Die Akademie erwarb die Sammlung mit Hilfe der Kulturstiftung der Länder, auf 90 Regalmetern befinden sich Fotos, Urkunden, Vorarbeiten, Manuskripte sowie 400 Oktavhefte mit Tagebuchnotizen des Pferdezüchters, Dramatikers und Romanautors Erwin Strittmatter, außerdem 150 Ordner mit Leserbriefen an die Dichterin Eva Strittmatter. Am Mittwochabend wurde im Akademie-Haus am Pariser Platz ein kleiner Einblick geboten, so auch mit elf Schmalfilm-Minuten aus den 50er- und 60er Jahren, die auch das „berühmteste Pferd der DDR“ (Trautwein) zeigten, das Vorbild für Erwin Strittmatters Kinderbuch „Pony Pedro“.

Der Archivdirektor behauptet, dass die Strittmatters sich nun in guter Gesellschaft befänden, bei früheren Lehrmeistern wie Bertolt Brecht und Walter Victor, bei Zeitgenossen wie Christa Wolf oder Walter Kempowski. Und er würdigt Erwin Strittmatter als biografischen Erzähler, der seine Lebensstationen mit seinen Figuren in verschiedenen Büchern nachzeichnete. Nur über seinen Einsatz beim Polizeibataillon 325 im Zweiten Weltkrieg, den bewaffneten Kampf gegen Partisanen, schwieg Strittmatter. Erst anderthalb Jahrzehnte nach seinem Tod wurde das bekannt. Wolfgang Trautwein weist darauf hin, um dann den Satz mit der Moral zu sagen.

Zwischen Politik und Poesie

Ein Archiv ist ein Gedächtnis. Dort finden sich auch bisher unveröffentlichte Dokumente. Vieles ist noch nicht zur Ansicht freigegeben. Einen Brief vom Oktober 1941 aus Skofja Loka in Slowenien an die Mutter kann man jetzt in einer Vitrine im Gebäude am Pariser Platz sehen. Strittmatter beschrieb in wenigen anrührenden Sätzen, wie Leben von Klosterschülern ausgelöscht wurde. Im nächsten Schaukasten liegt ein Zitat aus einem Interview, fünfzig Jahre später ausgesprochen: „Ich bin kein politischer Mensch. Ich bin ein poetischer Mensch.“ – Folgt man der Schriftstellerin und langjährigen Freundin des Paars, Sigrid Damm, muss er genau danach lange gestrebt haben; doch erst im Alter lebte er auch so.

Sie bewundert nämlich Erwin Strittmatter dafür, wie er seinen Weg fand, unterbrochen von „Irrungen und Verwirrungen“, von einem Autor, der schreibt, was man von ihm erwartet, hin zu einem, der schreibt, was er schreiben muss. Da war er beim „Wundertäter III“ angekommen, der vielfach geehrte Autor musste ein entwürdigendes Hin und Her um die Druckgenehmigung und Schmähungen ertragen. Seine Tagebücher jener Jahre sollen im Sommer bei Aufbau erscheinen.

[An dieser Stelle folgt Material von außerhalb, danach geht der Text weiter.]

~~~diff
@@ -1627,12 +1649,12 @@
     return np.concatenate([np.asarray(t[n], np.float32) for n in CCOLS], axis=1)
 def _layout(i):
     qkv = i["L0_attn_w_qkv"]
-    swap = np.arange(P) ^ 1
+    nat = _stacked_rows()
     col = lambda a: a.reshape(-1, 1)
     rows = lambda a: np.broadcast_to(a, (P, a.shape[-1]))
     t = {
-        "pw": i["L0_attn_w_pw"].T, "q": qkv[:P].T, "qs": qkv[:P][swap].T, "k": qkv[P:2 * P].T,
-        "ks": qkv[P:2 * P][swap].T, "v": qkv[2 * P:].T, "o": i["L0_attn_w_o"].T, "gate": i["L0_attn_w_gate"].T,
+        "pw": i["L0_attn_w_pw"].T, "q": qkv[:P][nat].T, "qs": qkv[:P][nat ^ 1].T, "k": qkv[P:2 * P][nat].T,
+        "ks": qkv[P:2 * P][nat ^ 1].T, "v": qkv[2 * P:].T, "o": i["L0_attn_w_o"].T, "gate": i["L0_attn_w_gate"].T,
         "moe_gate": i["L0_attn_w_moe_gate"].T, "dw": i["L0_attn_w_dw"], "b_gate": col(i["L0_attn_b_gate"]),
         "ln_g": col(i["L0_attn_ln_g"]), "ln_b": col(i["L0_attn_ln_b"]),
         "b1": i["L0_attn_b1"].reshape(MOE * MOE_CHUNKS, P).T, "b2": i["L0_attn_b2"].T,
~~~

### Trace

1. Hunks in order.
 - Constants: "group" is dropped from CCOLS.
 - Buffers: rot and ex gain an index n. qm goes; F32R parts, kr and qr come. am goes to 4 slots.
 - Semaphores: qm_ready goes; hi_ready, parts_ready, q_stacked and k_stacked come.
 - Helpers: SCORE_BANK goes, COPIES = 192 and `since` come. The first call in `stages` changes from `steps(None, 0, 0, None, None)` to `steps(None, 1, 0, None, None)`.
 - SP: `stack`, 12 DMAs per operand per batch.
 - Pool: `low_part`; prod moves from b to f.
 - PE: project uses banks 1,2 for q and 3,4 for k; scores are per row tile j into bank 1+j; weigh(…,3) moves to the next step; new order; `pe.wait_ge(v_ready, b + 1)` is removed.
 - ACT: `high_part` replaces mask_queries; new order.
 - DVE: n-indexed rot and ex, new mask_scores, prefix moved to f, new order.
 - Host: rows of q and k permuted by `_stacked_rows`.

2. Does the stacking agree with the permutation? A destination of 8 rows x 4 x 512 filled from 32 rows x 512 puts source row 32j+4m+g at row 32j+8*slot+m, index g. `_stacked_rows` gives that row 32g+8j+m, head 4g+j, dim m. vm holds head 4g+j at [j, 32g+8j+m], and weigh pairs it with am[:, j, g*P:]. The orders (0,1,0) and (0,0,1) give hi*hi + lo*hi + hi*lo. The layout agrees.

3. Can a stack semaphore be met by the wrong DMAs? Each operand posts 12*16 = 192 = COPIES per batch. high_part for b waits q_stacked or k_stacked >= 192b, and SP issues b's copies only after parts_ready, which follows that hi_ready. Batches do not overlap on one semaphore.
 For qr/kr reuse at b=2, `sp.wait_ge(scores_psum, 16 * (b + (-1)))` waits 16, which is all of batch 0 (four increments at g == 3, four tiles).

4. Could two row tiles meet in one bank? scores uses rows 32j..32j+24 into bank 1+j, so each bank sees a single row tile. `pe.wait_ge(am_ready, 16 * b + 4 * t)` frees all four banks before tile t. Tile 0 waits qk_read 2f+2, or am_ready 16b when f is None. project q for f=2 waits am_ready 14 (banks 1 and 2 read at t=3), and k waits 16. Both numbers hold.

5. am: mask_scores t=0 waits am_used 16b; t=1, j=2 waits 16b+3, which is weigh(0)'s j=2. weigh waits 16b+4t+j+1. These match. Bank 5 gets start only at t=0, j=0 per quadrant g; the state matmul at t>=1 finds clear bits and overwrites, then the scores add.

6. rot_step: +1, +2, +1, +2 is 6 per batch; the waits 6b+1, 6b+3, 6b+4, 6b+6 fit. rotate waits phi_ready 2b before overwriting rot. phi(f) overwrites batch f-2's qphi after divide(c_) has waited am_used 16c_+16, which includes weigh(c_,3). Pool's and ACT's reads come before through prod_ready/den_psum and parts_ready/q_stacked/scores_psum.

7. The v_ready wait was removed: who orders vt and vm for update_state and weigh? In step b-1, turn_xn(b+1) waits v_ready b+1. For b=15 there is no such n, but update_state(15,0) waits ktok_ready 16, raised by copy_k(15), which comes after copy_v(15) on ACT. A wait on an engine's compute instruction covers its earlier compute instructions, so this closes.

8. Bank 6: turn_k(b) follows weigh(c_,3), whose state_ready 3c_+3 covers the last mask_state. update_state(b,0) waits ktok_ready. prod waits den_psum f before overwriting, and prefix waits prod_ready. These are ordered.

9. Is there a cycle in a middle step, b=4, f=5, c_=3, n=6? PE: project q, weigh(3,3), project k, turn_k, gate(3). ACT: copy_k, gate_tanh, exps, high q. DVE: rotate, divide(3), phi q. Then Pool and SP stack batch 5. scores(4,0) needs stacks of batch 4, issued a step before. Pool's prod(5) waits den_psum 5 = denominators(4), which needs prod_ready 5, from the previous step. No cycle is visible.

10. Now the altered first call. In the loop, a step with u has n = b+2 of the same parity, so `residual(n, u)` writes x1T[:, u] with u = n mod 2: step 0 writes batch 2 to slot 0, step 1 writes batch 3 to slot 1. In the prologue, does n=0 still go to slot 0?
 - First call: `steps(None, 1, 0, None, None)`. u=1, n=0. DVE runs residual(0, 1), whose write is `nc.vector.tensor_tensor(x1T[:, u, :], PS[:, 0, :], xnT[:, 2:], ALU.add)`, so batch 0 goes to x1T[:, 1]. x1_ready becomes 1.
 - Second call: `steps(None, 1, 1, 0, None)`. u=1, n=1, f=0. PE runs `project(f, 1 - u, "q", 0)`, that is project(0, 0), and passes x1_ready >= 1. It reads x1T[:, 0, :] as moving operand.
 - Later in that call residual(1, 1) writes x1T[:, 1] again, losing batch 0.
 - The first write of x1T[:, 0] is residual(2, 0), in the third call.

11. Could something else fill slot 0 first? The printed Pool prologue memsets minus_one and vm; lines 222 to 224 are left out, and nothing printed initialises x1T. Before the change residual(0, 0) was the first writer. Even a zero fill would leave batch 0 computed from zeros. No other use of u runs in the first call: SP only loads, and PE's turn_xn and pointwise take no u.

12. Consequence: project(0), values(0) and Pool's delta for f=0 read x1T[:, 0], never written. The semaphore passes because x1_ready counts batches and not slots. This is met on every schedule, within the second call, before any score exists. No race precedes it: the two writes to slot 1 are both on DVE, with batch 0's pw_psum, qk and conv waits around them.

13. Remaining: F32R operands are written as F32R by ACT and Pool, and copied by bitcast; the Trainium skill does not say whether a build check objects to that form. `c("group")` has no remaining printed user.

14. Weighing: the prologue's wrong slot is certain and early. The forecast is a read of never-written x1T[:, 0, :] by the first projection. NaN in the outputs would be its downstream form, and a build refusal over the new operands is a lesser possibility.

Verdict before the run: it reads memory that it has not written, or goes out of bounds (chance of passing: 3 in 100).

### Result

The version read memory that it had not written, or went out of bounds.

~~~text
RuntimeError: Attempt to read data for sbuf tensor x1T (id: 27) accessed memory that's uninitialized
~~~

Sehr persönlich spricht Sigrid Damm, der dicht besetzte Saal hört gespannt zu. Sie lässt teilhaben an der Entwicklung ihrer Freundschaft. Vor allem Eva Strittmatter fühlt sie sich nahe, beobachtet sie in ihren „drei Leben“ als Mutter und Haushaltsvorsteherin für das Gehöft in Schulzenhof, als Lektorin ihres Mannes und schließlich als Dichterin. „Jedes Werk hat seinen Preis“, sagt Sigrid Damm, „in Strittmatters Fall hatten ihn seine Frau und seine Söhne zu entrichten“.

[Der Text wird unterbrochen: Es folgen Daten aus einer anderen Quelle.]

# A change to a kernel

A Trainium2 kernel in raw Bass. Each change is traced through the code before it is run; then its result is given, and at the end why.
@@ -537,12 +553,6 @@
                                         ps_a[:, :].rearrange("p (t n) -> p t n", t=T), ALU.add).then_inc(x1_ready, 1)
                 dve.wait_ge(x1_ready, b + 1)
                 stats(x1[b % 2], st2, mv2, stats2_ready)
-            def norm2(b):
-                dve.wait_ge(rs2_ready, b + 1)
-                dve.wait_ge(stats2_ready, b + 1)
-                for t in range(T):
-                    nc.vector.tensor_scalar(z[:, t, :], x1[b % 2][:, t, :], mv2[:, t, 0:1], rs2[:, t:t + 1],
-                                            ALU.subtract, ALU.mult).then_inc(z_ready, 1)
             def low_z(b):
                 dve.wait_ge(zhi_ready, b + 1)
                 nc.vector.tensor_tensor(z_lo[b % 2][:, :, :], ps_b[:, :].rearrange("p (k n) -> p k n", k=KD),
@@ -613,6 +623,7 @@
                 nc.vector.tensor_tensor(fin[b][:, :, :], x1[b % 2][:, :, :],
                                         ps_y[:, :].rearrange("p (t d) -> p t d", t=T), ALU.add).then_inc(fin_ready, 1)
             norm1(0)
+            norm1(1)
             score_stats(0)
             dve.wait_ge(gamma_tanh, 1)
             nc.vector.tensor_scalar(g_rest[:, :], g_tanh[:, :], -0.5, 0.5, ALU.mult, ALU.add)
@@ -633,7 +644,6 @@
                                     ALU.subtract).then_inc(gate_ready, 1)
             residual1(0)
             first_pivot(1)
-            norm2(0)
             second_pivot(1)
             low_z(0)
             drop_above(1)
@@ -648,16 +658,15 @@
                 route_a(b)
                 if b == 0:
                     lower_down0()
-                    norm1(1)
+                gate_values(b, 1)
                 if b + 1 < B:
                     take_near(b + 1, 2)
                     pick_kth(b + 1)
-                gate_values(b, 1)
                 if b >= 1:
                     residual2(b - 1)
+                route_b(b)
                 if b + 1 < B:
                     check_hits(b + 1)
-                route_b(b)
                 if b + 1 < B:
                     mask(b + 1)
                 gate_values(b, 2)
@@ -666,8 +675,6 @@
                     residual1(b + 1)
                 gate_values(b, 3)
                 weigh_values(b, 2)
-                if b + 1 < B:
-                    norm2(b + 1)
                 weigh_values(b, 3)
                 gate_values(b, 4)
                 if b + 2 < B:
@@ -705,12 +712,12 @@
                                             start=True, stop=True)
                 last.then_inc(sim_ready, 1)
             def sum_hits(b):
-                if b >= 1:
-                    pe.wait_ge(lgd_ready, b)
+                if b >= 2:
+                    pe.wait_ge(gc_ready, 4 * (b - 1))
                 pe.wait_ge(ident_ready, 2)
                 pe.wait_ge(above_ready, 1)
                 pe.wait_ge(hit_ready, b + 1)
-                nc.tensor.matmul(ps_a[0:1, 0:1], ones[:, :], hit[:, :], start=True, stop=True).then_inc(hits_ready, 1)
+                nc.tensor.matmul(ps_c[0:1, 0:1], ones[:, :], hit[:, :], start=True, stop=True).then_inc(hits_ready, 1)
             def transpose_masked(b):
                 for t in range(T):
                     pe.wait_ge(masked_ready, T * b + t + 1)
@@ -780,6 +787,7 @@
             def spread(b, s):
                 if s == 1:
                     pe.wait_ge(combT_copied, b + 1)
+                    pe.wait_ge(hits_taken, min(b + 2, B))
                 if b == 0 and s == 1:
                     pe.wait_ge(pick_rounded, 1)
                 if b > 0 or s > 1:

Zum Schluss läuft ein länglicher Film-Mitschnitt aus einer Lesung der Akademie der Künste der DDR im Jahr 1988. Eva Strittmatter erzählt zunächst von einer internen Abmachung, dass sie zuerst lese, wenn sie gemeinsam auftreten, „denn bei meinem Mann wird immer gelacht“. Diese Frau, die mehr als zwei Millionen Gedichtbände verkauft hat, war keine gute Vorleserin. Ohne Pause trägt sie ein Gedicht nach dem anderen vor, hält sich streng an den Rhythmus der Verse und fällt bald ins Leiern. Danach führt Erwin Strittmatter die Zuhörer auf vertrautes Terrain „Unter Eechen“ gleich bei seinem Laden, wo die Anderthalb-Meter-Großmutter wie ein Detektiv herumschnüffelt und ihr Mann nur noch ein Geripp ist, aber nicht sterben kann. Da dreht der Autor seine Satzschleifen, erfindet Wörter wie „unbewillkommt“ und er erhält seine Lacher, zwanzig Jahre nach seinem Tod.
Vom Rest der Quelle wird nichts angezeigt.